And then you took a passage and labeled it the origin of consequentialism. Why did you distinguish that passage from the other?
It’s actually the passage immediately following the one I quoted which exemplifies consequentialism, in sharp contrast to the classically influenced, religiously founded deontology that public figures in Europe claimed to espouse if they wanted to avoid the wrath of the Church.
Machiavelli is an educated man. He has read all the ancients, all the histories, all the moral maxims and manuals of government. He negotiates… He negotiates anything he has to.
If he is making public that which everyone is thinking, but afraid to say, then his historical importance is not in any of the passages you quote, but that he writes a book about it.
One of the claims Dietz makes is that Machiavelli made no attempt at all to publicize The Prince; he wrote & delivered it to the respective palace, and that was it.

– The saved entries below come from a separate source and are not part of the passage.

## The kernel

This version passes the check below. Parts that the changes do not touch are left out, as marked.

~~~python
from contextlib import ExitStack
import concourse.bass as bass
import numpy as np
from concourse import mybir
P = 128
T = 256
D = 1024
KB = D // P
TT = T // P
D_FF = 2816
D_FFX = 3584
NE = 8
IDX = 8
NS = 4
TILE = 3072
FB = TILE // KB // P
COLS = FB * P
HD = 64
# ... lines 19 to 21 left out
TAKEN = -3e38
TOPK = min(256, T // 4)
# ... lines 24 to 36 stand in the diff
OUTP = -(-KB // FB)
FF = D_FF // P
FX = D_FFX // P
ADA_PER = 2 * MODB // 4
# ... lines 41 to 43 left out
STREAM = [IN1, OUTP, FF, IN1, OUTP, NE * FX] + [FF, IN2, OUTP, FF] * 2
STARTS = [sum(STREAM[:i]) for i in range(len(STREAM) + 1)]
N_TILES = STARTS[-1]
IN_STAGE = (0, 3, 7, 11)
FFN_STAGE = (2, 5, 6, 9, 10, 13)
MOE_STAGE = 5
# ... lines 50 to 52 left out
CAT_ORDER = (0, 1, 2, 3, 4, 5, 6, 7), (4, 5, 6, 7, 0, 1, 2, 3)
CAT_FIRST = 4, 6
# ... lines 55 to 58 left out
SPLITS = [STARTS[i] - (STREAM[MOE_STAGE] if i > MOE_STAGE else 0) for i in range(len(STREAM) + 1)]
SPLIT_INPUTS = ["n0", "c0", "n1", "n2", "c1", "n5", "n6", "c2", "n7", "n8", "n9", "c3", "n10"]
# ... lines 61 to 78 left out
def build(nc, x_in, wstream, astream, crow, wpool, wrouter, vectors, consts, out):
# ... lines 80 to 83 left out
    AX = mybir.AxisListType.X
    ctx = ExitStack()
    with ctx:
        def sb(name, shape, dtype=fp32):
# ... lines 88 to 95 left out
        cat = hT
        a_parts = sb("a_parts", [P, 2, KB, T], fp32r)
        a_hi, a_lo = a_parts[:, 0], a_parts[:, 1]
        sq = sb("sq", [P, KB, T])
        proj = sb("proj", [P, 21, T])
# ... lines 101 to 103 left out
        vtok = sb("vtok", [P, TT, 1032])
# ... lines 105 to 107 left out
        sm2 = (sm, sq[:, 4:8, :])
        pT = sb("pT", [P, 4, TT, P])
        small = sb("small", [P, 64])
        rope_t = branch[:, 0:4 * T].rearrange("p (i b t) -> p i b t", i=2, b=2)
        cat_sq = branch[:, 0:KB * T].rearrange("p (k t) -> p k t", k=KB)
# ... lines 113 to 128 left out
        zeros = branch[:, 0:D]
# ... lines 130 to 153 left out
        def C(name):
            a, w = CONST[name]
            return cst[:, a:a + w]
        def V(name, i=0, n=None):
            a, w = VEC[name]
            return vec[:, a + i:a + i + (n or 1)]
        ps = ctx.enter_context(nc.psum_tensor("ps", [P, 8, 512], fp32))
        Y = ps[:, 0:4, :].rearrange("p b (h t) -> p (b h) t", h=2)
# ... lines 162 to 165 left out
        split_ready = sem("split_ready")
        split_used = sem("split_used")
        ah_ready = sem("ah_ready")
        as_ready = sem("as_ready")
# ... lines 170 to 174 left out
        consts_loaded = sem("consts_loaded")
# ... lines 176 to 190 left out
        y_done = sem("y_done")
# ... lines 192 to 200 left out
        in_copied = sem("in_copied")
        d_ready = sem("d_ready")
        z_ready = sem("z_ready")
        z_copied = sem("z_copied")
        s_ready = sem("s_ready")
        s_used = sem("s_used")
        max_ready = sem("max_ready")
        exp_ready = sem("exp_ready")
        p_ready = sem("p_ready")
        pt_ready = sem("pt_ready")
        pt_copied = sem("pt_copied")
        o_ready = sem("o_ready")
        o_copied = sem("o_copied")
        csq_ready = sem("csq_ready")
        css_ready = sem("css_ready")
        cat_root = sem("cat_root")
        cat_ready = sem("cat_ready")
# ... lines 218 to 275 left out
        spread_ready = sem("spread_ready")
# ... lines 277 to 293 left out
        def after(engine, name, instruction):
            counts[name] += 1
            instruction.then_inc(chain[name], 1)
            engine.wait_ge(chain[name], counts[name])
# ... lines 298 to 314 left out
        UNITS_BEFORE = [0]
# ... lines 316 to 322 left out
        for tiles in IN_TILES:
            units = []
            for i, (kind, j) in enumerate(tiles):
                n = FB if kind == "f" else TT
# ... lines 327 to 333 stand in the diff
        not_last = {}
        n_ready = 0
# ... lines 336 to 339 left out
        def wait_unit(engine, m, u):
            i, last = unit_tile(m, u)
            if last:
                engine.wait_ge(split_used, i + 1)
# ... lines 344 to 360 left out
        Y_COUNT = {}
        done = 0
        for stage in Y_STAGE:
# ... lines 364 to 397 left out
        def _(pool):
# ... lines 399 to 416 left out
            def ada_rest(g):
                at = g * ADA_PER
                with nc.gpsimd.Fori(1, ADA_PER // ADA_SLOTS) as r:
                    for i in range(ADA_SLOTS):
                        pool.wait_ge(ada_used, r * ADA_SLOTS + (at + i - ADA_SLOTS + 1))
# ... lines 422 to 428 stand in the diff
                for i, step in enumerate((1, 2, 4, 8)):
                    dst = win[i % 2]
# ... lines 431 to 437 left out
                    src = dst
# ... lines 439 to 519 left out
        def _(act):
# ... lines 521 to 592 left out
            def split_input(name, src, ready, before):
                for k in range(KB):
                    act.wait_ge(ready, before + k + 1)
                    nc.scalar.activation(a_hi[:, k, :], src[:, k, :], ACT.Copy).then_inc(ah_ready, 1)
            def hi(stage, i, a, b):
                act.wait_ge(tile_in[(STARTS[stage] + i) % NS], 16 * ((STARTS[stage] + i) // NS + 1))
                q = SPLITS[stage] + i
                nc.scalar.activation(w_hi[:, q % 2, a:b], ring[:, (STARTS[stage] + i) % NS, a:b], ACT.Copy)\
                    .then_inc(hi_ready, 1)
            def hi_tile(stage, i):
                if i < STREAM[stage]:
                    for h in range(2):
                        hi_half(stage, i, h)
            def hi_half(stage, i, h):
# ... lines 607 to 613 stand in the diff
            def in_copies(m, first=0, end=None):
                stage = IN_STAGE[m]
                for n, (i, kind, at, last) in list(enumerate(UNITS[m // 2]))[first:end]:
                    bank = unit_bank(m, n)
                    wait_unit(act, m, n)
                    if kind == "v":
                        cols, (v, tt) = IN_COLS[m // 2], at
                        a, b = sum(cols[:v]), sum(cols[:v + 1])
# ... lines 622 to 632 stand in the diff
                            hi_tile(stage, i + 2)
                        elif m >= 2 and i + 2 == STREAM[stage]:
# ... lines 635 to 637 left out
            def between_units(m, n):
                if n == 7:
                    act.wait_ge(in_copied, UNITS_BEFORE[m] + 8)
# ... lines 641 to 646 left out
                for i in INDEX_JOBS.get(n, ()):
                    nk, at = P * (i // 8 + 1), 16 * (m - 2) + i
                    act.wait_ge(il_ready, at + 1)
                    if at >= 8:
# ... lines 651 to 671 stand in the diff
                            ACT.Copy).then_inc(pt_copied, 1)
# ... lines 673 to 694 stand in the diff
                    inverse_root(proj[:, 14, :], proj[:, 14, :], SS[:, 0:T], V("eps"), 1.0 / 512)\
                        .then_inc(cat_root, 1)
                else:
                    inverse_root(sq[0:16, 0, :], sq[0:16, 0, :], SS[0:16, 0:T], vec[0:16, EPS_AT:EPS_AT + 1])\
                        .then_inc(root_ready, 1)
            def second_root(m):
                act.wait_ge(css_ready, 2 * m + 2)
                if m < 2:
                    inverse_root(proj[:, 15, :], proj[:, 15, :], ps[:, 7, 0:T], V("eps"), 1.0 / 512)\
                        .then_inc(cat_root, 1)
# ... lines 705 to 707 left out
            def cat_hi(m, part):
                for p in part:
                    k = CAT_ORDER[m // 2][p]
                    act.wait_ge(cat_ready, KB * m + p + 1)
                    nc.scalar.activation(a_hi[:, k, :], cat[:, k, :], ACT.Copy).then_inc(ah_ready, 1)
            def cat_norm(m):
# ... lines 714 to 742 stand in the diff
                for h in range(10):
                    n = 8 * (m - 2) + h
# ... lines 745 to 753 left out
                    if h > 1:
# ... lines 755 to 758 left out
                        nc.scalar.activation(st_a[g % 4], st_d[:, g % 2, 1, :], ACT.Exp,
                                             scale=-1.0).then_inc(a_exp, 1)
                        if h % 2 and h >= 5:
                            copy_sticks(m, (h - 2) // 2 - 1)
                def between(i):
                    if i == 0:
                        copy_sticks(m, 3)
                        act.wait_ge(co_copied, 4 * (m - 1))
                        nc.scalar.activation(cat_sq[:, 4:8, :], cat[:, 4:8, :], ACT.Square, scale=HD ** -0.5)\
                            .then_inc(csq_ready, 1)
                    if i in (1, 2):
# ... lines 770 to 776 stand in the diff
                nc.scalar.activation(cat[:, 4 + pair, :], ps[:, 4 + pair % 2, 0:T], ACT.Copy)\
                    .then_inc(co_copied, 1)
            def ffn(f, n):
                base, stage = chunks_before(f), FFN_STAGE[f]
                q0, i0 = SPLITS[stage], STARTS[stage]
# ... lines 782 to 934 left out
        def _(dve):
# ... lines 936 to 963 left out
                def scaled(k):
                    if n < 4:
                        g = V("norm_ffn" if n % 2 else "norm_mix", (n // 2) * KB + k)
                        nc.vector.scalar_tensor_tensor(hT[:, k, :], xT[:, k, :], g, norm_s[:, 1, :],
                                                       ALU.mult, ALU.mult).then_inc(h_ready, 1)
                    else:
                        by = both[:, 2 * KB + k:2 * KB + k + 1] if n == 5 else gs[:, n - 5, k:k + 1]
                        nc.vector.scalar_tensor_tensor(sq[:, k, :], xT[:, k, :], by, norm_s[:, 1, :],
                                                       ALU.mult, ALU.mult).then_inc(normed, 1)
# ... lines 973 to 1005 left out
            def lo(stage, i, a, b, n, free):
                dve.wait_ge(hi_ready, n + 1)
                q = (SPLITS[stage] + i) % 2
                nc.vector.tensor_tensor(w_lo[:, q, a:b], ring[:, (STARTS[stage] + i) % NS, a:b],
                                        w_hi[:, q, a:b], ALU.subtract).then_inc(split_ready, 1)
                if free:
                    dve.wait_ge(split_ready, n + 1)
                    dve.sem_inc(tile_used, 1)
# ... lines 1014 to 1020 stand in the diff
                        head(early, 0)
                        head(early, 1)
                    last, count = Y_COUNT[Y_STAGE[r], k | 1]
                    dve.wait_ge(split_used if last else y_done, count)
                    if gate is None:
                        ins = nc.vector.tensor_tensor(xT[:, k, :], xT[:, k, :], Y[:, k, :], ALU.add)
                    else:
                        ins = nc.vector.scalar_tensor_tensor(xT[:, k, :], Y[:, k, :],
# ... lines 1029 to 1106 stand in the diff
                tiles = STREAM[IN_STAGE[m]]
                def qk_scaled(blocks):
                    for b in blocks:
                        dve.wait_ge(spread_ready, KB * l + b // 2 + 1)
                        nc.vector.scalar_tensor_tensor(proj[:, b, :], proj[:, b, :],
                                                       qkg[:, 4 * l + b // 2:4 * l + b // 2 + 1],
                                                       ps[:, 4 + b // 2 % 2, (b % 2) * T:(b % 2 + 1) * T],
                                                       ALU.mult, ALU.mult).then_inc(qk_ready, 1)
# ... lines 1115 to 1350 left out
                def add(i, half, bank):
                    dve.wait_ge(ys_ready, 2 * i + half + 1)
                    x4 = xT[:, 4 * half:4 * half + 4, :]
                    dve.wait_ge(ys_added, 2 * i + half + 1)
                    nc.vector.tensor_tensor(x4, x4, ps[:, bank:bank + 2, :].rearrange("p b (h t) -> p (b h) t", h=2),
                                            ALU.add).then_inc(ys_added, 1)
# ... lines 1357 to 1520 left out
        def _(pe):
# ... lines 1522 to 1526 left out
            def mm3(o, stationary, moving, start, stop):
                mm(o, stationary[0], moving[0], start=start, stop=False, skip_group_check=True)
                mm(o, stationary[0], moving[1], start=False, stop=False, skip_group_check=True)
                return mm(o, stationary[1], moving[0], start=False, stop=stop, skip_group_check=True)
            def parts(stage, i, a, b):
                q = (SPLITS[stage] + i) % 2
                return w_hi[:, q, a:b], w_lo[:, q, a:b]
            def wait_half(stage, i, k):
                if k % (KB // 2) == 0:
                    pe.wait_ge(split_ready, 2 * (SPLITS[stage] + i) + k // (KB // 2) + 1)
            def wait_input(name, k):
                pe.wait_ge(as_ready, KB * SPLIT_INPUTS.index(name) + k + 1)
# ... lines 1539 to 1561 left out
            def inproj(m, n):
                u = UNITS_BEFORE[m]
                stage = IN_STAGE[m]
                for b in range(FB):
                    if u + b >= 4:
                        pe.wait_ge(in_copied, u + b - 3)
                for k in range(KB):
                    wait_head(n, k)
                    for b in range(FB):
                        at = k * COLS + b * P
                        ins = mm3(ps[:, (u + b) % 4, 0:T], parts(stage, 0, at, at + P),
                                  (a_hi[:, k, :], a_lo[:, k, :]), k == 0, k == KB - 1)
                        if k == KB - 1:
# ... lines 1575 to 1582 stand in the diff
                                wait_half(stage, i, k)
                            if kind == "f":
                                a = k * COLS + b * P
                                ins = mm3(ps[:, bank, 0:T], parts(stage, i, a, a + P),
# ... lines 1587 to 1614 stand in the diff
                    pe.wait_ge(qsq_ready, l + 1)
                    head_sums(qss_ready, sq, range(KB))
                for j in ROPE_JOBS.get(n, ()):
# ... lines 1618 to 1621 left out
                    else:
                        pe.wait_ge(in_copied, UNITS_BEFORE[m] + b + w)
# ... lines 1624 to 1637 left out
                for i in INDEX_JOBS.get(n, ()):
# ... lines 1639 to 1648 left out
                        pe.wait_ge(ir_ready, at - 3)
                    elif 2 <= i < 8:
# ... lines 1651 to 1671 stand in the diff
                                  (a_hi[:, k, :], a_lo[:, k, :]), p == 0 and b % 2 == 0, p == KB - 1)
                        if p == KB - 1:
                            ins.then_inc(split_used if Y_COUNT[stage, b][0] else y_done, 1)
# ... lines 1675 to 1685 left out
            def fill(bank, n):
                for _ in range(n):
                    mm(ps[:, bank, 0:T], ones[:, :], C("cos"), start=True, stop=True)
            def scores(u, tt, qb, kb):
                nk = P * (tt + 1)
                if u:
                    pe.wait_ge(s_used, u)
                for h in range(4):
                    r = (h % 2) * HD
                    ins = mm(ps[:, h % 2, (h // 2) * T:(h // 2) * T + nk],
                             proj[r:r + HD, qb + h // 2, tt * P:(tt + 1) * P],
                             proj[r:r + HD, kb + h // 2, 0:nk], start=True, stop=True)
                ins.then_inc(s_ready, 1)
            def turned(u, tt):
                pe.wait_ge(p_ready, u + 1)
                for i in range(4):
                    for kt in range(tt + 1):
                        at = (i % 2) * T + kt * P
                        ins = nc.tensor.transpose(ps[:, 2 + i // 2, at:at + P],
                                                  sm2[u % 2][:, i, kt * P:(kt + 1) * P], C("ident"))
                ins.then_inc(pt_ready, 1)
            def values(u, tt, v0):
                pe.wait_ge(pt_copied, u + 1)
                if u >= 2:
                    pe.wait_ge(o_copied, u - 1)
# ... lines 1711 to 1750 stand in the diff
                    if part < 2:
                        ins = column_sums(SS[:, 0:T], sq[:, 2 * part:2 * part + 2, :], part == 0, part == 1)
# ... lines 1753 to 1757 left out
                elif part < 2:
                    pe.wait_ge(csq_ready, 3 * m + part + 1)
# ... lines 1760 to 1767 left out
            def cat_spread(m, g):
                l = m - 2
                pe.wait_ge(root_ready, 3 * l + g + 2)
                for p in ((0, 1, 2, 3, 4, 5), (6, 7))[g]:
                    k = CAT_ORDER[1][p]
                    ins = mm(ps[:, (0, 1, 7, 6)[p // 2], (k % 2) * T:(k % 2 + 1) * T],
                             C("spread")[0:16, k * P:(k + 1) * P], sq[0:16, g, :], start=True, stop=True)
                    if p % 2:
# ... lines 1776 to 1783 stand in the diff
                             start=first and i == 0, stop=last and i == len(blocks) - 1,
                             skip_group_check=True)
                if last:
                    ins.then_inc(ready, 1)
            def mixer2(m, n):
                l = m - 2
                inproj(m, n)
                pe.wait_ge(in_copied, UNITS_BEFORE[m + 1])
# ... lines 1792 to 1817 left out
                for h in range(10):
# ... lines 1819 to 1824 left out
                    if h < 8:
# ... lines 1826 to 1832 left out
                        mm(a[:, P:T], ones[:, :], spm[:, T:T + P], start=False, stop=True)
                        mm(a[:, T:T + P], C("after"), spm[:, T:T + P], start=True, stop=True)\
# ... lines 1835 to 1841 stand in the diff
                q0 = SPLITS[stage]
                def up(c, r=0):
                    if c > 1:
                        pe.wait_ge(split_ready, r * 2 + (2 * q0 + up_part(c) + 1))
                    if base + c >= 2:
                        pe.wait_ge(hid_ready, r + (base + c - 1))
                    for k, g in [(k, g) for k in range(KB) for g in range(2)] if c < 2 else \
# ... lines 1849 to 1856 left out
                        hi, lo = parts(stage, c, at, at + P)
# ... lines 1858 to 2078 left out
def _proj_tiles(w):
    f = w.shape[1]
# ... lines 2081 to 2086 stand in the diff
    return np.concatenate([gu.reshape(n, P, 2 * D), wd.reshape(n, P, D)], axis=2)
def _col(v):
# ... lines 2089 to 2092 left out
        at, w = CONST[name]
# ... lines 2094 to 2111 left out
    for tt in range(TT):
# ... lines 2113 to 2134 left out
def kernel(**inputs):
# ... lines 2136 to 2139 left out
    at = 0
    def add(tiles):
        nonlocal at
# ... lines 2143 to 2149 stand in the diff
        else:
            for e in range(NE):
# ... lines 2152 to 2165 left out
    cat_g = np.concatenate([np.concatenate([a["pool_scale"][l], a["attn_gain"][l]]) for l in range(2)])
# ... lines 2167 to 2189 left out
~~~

It’s actually the passage immediately following the one I quoted which exemplifies consequentialism, in sharp contrast to the classically influenced, religiously founded deontology that public figures in Europe claimed to espouse if they wanted to avoid the wrath of the Church.

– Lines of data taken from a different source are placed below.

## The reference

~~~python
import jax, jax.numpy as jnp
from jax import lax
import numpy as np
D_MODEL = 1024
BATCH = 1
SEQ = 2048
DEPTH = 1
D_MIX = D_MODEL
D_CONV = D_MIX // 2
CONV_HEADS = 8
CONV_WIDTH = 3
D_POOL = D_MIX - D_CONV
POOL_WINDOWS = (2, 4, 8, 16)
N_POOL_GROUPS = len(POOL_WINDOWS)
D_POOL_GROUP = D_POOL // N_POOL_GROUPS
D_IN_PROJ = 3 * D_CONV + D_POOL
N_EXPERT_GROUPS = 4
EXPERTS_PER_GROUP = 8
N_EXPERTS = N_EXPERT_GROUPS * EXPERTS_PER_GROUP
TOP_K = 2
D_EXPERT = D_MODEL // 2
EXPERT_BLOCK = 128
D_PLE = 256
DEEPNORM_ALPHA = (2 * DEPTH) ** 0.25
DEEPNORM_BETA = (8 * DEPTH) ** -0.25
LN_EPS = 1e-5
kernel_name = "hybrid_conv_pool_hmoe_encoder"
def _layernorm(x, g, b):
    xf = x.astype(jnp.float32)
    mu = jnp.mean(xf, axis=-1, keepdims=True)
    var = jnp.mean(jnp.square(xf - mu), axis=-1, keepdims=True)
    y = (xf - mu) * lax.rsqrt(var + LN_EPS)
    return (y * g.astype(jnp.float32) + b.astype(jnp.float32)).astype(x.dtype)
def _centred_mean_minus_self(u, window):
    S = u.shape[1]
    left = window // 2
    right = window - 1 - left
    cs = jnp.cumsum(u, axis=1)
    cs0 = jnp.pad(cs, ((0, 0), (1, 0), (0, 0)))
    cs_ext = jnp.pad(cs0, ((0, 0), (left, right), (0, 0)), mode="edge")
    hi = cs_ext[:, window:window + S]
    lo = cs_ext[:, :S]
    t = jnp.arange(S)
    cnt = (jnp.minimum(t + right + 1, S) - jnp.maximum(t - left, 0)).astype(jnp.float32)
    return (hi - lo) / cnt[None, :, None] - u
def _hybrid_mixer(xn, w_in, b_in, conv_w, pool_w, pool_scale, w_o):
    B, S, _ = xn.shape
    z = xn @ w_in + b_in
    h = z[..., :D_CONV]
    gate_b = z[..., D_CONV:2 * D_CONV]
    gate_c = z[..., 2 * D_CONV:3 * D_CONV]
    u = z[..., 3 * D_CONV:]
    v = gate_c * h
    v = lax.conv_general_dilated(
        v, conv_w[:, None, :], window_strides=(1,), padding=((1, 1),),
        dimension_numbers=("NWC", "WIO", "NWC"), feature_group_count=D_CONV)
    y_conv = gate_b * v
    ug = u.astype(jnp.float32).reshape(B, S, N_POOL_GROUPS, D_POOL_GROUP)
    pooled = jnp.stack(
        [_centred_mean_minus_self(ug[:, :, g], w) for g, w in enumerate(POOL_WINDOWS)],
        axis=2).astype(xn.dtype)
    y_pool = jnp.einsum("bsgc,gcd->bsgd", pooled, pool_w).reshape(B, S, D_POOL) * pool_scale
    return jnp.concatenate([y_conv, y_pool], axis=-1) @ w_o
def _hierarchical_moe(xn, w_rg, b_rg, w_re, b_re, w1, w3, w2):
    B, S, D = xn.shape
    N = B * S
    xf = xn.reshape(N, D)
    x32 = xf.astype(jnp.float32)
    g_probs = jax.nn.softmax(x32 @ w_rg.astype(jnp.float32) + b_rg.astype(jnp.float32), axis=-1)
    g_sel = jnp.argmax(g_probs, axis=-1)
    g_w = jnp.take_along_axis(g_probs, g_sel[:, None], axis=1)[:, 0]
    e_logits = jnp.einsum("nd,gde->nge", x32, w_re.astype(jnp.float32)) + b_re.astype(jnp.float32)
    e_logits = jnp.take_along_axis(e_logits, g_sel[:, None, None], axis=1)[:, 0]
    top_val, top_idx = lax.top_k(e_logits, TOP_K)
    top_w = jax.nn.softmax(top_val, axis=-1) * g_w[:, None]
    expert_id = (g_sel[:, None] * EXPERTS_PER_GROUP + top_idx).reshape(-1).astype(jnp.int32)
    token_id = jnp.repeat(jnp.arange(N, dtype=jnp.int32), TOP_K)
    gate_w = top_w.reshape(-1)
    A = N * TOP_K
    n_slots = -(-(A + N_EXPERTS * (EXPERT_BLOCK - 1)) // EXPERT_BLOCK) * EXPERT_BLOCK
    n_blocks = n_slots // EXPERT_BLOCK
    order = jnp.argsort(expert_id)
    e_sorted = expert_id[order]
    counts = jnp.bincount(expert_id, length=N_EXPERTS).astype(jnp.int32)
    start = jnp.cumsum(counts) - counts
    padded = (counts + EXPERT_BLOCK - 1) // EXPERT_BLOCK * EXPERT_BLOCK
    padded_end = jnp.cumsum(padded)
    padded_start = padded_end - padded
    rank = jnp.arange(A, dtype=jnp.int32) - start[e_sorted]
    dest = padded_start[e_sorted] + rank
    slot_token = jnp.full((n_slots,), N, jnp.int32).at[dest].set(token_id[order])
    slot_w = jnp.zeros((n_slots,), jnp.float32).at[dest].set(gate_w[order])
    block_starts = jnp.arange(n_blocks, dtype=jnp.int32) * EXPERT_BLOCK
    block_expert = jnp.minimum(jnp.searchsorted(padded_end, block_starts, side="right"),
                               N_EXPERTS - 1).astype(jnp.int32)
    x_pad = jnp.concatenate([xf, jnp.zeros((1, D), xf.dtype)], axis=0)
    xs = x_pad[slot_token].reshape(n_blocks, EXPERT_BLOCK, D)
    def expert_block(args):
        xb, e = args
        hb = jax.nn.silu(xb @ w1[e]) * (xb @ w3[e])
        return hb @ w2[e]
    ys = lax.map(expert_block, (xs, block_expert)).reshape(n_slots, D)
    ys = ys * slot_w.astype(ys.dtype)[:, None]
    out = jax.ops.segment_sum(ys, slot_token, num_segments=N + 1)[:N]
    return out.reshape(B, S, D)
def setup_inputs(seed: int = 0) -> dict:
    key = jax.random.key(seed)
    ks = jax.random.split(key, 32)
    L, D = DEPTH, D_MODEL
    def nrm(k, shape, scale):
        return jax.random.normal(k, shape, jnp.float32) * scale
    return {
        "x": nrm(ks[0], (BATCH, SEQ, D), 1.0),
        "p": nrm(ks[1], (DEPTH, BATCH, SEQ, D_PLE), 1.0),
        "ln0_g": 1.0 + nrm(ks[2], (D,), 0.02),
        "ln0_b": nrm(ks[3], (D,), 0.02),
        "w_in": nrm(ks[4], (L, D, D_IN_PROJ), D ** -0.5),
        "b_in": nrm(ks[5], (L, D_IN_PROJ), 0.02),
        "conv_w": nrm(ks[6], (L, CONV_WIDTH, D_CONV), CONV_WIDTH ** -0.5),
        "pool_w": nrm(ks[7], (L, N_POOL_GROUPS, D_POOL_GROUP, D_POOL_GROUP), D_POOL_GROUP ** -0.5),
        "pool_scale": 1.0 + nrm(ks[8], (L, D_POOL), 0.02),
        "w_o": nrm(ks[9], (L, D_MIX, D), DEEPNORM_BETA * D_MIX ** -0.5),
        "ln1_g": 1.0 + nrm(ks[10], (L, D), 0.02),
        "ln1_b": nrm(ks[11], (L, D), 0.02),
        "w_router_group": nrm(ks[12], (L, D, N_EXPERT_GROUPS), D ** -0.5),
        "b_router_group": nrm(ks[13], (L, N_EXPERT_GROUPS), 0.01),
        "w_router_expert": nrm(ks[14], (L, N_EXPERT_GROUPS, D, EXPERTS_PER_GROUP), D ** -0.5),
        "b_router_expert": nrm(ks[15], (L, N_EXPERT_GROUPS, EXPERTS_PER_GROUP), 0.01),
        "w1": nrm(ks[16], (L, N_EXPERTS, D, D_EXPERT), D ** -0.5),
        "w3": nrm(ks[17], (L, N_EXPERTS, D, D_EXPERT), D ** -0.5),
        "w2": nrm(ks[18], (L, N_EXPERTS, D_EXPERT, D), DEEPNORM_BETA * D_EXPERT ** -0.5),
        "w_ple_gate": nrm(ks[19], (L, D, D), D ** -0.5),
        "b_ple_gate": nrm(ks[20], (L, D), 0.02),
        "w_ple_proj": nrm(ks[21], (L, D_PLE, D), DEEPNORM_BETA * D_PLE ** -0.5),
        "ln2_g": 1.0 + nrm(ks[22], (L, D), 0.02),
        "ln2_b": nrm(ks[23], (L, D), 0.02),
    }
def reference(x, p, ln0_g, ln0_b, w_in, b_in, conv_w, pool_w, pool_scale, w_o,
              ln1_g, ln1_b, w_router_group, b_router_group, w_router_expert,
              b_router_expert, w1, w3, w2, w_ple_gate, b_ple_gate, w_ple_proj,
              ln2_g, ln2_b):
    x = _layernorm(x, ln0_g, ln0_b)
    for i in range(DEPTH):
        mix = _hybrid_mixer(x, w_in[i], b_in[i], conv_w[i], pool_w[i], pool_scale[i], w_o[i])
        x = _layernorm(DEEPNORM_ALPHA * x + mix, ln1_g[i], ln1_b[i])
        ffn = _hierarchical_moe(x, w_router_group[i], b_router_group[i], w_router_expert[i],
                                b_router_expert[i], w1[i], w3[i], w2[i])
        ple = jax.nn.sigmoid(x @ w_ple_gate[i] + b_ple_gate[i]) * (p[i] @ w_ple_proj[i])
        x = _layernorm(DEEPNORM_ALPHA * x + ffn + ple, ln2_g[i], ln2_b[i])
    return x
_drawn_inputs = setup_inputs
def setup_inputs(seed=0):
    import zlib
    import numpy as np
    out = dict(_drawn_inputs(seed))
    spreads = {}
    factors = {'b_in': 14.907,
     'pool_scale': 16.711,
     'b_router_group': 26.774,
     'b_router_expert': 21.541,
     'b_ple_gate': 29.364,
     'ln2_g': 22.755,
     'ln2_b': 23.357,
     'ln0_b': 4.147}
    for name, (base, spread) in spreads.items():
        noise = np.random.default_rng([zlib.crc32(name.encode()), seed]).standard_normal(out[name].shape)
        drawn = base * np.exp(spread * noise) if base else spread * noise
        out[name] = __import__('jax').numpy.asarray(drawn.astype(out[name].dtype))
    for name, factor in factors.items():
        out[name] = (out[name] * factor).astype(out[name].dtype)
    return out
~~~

If he is making public that which everyone is thinking, but afraid to say, then his historical importance is not in any of the passages you quote, but that he writes a book about it.
Yup. From the OP:
One of the claims Dietz makes is that Machiavelli made no attempt at all to publicize The Prince; he wrote & delivered it to the respective palace, and that was it.
So what if he meant to do it gently in the Discourses on Livy rather than brazenly in the Prince?
Added: note that the Discourses were also banned. Subtracted: actually, that might have been a blanket ban, providing no evidence.
It seems entirely plausible to me that it was written with no other goal than gaining patronage. I’ll update the post.